For now, I’ve been working with raw, unassembled NGS reads from metagenomes (100-200bp long) as input to the model. I’m building a character-level model with an AWD-LSTM architecture - so tokenizing the sequence one nucleotide at a time (with a stride of one). I’ve been getting promising preliminary results when bidirectional is set to ‘False’ (accuracy in the ballpark of 0.35-0.4 in early epochs), but when I set bidirectional to ‘True’ I get 0.98 accuracy on the first epoch… Clearly it’s somehow able to cheat, but I can’t figure out how this would be. If I was using a kmer/ngram size of 3 and a stride of 1, you could see how a bidirectional model would be able to ‘see’ the right answer from the surrounding tokens and cheat that way, but for a character-level model this shouldn’t be the case… any ideas what I’m missing??

It occurred to me that the fact that the sequences are paired-end could have something to do with it - there’s overlap of maybe 30bp or so between training examples - but haven’t tested it yet. And I’m not sure why that would affect only a bidirectional model - in that case you’d think a forward-only model would also be affected.

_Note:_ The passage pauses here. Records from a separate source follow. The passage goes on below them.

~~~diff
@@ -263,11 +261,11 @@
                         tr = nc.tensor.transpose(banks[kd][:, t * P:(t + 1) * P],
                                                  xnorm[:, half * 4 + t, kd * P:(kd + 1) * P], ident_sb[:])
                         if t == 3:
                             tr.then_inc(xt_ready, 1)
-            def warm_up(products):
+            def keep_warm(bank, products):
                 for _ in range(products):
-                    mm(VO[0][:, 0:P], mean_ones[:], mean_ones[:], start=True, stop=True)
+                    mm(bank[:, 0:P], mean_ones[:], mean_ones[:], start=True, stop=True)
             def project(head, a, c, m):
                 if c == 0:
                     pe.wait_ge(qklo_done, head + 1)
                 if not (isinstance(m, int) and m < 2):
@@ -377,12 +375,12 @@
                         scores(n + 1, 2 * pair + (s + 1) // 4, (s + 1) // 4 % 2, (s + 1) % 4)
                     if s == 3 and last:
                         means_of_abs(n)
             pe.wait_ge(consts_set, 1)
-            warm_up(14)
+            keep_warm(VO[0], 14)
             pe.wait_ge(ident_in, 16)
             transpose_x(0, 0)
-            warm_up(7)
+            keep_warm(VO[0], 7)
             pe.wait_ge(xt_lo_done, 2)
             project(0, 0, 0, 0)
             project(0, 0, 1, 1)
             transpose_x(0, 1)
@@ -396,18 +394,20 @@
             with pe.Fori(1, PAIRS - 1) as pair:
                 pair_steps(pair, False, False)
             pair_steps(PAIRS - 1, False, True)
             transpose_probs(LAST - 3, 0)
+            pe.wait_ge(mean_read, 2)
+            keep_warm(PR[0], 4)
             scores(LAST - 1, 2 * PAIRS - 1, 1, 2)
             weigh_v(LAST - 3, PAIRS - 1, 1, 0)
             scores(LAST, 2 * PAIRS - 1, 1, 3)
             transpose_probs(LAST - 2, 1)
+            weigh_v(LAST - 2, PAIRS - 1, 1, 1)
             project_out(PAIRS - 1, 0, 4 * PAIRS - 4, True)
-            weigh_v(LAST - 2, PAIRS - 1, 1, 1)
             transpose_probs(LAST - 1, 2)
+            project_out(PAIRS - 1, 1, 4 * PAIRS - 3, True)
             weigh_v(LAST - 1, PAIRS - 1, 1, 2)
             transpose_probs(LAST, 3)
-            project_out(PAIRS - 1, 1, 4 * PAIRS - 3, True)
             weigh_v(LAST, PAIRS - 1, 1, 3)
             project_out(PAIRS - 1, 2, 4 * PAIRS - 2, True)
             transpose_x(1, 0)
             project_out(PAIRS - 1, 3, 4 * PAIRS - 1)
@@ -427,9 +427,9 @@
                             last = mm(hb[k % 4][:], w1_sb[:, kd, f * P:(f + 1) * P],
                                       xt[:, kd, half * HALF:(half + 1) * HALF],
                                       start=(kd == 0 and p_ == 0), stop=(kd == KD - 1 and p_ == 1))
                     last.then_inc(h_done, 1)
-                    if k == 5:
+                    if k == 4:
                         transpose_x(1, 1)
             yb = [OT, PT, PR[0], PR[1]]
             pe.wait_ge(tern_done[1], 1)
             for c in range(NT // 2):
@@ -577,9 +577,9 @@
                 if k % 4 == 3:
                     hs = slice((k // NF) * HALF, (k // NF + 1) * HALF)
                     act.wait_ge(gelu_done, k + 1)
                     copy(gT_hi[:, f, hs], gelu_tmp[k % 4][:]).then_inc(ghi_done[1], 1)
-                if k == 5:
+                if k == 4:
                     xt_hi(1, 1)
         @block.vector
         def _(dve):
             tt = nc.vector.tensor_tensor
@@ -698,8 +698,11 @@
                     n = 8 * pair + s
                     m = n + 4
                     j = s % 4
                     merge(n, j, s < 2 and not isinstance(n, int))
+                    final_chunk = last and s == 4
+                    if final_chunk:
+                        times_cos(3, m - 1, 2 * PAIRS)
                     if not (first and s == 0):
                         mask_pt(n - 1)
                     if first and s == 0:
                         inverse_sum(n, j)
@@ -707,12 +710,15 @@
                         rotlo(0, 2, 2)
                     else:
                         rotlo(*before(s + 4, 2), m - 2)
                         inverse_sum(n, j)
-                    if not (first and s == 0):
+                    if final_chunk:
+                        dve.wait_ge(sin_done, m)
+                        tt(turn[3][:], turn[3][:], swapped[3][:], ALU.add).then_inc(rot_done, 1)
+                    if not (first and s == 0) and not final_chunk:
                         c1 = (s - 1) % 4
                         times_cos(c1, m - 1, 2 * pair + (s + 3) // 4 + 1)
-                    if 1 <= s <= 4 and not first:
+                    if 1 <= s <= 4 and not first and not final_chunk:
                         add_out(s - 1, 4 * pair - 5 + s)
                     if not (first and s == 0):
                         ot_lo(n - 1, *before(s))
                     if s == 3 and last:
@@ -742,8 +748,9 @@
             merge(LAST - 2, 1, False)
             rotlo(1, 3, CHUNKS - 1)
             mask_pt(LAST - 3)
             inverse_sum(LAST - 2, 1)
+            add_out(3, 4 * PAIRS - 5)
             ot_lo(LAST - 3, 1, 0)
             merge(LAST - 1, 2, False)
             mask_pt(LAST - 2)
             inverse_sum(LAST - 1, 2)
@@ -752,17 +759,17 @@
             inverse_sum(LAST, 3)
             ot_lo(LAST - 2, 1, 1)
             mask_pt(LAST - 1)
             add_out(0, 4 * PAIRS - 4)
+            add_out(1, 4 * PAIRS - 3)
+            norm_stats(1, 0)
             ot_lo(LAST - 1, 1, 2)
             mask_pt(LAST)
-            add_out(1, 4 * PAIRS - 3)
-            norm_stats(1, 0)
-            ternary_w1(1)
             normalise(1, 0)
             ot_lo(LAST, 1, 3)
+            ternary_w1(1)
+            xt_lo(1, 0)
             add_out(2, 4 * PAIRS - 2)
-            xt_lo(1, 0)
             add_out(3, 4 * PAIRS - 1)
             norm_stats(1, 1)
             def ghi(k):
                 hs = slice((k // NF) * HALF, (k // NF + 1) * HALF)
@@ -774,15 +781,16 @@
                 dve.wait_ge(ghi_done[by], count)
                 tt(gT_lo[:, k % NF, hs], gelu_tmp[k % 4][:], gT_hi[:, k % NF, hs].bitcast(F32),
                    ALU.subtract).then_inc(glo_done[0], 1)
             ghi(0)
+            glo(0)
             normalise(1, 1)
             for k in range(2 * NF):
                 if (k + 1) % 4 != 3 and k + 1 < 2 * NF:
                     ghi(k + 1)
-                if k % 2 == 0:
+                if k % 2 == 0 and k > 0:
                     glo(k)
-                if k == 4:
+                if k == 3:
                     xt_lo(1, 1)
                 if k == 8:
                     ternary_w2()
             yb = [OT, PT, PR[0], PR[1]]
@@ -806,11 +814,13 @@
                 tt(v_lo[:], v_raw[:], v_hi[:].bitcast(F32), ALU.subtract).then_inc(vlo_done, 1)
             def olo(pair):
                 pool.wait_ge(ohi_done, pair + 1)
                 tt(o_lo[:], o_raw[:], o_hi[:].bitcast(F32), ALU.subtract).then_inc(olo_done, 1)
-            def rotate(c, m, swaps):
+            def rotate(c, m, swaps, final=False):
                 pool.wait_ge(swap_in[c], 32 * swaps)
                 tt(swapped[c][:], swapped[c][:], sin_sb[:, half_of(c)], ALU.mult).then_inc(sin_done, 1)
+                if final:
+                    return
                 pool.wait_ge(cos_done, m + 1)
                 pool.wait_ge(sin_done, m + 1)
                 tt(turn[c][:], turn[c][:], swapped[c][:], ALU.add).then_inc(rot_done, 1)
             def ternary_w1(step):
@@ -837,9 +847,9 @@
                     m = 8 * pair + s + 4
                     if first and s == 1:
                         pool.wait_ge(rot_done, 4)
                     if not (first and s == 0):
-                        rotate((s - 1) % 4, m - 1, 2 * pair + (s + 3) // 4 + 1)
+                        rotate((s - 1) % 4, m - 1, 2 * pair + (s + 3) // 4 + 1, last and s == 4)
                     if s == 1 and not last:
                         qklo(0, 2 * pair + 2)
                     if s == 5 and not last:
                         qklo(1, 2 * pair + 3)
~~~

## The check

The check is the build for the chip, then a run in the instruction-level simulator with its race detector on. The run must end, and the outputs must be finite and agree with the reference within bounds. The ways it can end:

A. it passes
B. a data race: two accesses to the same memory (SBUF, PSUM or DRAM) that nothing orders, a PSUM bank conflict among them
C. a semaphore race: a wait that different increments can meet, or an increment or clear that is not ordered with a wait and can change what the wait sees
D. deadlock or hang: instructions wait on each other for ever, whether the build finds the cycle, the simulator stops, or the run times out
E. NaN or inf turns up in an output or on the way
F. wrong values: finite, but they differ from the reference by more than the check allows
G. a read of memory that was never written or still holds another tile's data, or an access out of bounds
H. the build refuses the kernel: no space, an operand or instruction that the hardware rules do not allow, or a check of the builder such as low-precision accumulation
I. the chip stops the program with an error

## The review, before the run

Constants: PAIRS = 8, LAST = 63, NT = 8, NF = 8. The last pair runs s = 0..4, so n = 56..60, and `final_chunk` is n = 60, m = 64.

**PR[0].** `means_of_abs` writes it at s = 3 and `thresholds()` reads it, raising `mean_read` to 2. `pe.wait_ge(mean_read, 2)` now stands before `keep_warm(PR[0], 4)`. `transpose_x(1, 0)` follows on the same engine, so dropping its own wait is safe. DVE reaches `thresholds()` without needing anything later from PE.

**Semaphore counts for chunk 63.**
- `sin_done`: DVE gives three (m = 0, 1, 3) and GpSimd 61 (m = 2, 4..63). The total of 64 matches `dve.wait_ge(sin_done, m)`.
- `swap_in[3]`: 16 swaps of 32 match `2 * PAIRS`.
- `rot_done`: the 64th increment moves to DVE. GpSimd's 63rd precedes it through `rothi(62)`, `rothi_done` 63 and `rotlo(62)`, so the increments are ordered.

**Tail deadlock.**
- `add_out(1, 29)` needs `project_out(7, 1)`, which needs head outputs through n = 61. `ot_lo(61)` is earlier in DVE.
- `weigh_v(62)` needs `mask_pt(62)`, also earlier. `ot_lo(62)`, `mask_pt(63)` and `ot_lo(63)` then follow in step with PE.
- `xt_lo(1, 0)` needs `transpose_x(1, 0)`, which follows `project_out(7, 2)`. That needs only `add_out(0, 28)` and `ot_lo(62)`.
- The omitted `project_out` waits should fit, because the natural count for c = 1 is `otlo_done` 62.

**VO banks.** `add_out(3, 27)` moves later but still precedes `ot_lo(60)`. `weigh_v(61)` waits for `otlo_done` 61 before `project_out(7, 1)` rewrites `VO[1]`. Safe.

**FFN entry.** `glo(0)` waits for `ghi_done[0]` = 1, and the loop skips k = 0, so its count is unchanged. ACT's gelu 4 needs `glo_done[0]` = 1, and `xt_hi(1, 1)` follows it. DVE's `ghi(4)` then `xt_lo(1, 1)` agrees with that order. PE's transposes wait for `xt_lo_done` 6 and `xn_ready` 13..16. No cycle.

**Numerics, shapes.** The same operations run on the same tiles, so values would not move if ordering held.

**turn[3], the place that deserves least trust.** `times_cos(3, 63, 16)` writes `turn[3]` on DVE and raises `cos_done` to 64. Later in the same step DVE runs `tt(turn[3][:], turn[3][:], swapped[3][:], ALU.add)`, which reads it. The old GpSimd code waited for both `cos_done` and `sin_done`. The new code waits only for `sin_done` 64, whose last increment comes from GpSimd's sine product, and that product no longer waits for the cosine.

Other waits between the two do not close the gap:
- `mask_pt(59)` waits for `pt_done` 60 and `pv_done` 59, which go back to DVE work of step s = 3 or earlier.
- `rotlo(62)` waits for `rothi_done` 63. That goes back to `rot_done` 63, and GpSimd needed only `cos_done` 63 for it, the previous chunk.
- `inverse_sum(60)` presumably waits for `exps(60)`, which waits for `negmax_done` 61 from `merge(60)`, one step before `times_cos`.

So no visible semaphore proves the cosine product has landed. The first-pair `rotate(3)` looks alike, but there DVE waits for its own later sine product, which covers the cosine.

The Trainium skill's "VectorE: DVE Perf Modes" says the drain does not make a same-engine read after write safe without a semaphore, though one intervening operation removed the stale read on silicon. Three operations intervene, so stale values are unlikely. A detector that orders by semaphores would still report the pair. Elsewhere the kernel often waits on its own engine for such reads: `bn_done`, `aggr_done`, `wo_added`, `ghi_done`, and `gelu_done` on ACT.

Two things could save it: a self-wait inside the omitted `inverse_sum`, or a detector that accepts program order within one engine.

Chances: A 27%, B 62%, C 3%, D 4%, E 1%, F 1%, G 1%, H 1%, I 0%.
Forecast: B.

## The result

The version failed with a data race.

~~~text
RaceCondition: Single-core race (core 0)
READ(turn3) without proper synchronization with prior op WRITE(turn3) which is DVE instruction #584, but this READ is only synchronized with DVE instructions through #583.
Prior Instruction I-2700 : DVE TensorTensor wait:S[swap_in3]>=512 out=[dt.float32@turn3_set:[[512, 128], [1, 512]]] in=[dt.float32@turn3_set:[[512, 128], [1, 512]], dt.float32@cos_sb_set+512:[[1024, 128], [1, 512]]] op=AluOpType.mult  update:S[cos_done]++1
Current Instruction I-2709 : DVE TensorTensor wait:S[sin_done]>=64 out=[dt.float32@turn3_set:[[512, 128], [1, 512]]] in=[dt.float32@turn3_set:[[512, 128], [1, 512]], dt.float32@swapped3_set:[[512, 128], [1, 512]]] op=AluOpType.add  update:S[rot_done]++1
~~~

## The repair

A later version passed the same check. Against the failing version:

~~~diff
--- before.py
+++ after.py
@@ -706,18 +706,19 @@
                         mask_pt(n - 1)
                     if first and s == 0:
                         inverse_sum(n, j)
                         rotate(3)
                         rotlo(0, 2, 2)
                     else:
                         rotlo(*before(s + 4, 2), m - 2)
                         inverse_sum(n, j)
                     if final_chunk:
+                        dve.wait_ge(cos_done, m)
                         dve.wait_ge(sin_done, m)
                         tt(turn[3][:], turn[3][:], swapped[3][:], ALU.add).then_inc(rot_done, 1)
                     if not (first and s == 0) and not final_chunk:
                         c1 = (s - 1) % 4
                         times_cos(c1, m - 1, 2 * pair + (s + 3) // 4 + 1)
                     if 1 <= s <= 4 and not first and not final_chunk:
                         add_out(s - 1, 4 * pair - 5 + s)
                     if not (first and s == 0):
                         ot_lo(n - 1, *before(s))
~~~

Here’s how I’m setting up the model:

config = awd_lstm_lm_config.copy()
config['bidir'] = True #or False 
#'data' is my databunch
learn = language_model_learner(data, AWD_LSTM, drop_mult=drop_mult, model_dir=".", config=config, pretrained=False)
learn.to_fp16()
learn.callbacks.append(SaveModelCallback(learn, every='improvement', monitor='accuracy', name=model_path))
learn.callbacks.append(CSVLogger(learn, filename=log_path, append=True))

learn.fit_one_cycle(numcycles,lrate, moms=(0.8,0.7))

Thanks all!

Have a look here for a great starting intro:

I’m not sure if these repos also looked into using SentencePiece, but this should be now easier with fastai and could be very promising.

Keep us updated on how your approach turns out!

You can’t use bidirectional LSTMs for language models out of the box. Language models predict the next token for every token in the input. If your model is bidirectional, it reads the target token as part of the input.

If you want to use bidirectional LSTMs for language modeling, you’ll have to train your model with masking like BERT and other transformer based language models do.